Integrated metabolomics and lipidomics analyses suggest the temperature-dependent lipid desaturation promotes aflatoxin biosynthesis in Aspergillus flavus

Abstract

Temperature is one of the main factors affecting aflatoxin (AF) biosynthesis in Aspergillus flavus. Previous studies showed that AF biosynthesis is elevated in A. flavus at temperatures between 28°C-30°C, while it is inhibited at temperatures above 30°C. However, little is known about the metabolic mechanism underlying temperature-regulated AF biosynthesis. In this study, we integrated metabolomic and lipidomic analyses to investigate the endogenous metabolism of A. flavus across 6 days of mycelia growth at 28°C (optimal AF production) and 37°C (no AF production). Results showed that both metabolite and lipid profiles were significantly altered at different temperatures. In particular, metabolites involved in carbohydrate and amino acid metabolism were up-regulated at 37°C on the second day but down-regulated from days three to six. Moreover, lipidomics and targeted fatty acids analyses of mycelia samples revealed a distinct pattern of lipid species and free fatty acids desaturation. High degrees of polyunsaturation of most lipid species at 28°C were positively correlated with AF production. These results provide new insights into the underlying metabolic changes in A. flavus under temperature stress.

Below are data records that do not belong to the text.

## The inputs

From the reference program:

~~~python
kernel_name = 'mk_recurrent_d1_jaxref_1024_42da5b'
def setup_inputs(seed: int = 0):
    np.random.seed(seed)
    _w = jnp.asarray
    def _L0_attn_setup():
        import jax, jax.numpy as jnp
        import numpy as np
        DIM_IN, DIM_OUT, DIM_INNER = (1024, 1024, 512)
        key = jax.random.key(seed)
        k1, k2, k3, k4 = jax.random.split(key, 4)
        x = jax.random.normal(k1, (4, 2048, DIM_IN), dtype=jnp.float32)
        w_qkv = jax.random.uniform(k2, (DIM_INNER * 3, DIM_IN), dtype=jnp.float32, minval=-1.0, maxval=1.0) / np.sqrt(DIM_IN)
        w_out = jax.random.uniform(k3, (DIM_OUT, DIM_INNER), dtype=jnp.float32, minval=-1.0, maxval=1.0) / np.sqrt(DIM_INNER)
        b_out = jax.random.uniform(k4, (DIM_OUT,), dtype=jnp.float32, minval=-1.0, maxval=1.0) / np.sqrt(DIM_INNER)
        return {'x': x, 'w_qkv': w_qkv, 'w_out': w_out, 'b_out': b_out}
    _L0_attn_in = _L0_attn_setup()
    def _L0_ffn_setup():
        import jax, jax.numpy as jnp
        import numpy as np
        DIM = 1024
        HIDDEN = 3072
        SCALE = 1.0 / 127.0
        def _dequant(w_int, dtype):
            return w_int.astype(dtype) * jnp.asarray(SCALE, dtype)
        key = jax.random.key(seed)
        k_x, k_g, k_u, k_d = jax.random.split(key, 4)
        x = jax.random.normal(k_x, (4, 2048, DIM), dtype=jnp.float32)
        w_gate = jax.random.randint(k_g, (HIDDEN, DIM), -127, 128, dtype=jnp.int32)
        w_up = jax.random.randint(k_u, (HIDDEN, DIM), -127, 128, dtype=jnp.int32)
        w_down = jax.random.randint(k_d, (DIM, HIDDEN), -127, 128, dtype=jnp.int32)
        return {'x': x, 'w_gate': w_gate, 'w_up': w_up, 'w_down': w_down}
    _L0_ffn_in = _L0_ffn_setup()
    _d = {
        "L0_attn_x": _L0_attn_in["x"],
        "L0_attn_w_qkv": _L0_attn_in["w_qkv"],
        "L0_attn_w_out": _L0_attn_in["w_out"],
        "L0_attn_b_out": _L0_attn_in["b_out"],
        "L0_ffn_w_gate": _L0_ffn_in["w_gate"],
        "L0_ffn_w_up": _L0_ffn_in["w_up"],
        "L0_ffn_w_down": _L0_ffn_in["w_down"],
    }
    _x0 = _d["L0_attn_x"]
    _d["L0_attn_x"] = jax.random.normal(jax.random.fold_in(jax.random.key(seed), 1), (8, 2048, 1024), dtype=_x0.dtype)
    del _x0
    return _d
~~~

Keywords: Aspergillus flavus; aflatoxins; lipidomics; metabolomics; temperature.

Figure 1

The physiological effect of temperature on Aspergillus flavus. (A) Mycelia phenotypes after 3 days of incubation and mycelia dry weight over 6 days. (B) Glucose and NH4⁺ contents in GMS media across 6 days. (C) The contents of AFs and kojic acid in GMS media across 6 days.

Figure 2

Multivariate statistical analysis of metabolomic data from A. flavus. (A) The classification and proportion of identified metabolites in A. flavus were obtained using GC–MS. (B) OPLS-DA score plots of GC–MS data for the T28 and T37 mycelia samples collected on the 2^nd to 6^th days. (C) Heat map showing Log₂FC values for 50 metabolites differentially accumulated between T28 and T37 mycelia samples growth from the 2^nd to 6^th days. The relative abundance of each metabolite was normalized to the mean value from the T28 samples on different days.

Figure 3

Pathway analysis and meta-analysis between the T28 and T37 mycelia samples. (A) Enrichment analysis and pathway meta-analysis of differentially accumulated primary metabolites. The enriched pathways were ranked using the pathway-level p-values (Meta.p). (B) An overview of metabolites involved in primary metabolism, showing the differences in metabolite levels among the T28-2d and T37-2d samples. (C) The relative content curves of primary metabolites. Significance was determined by the t-test. ^*p < 0.05, ^**p < 0.01, ^***p < 0.001, ^****p < 0.0001.

Figure 4

Multivariate statistical analysis of lipidomic data from A. flavus. (A) Bar diagrams showing the number of peaks detected and lipids identified by LC–MS both in the positive and negative ion modes. (B) The number of identified lipid species in different classes. (C) OPLS-DA score plots of lipidome in mycelia samples detected by LC–MS in the positive ion mode. (D) OPLS-DA score plots of lipidome in mycelia samples detected by LC–MS in the negative ion mode. (E) Heat map showing Log₂FC values for 58 lipids differentially accumulated between the T28 and T37 mycelia samples.

Figure 5

Effects of temperature on the contents of fatty acids and the fatty acid metabolism-related genes expression. (A) The relative contents of fatty acids quantified by GC–MS. Significance was determined by the t-test. ^*p < 0.05, ^**p < 0.01, ^***p < 0.001, ^****p < 0.0001. (B) the Log₂FC of gene expression levels of fatty acid desaturases as measured via qRT-PCR.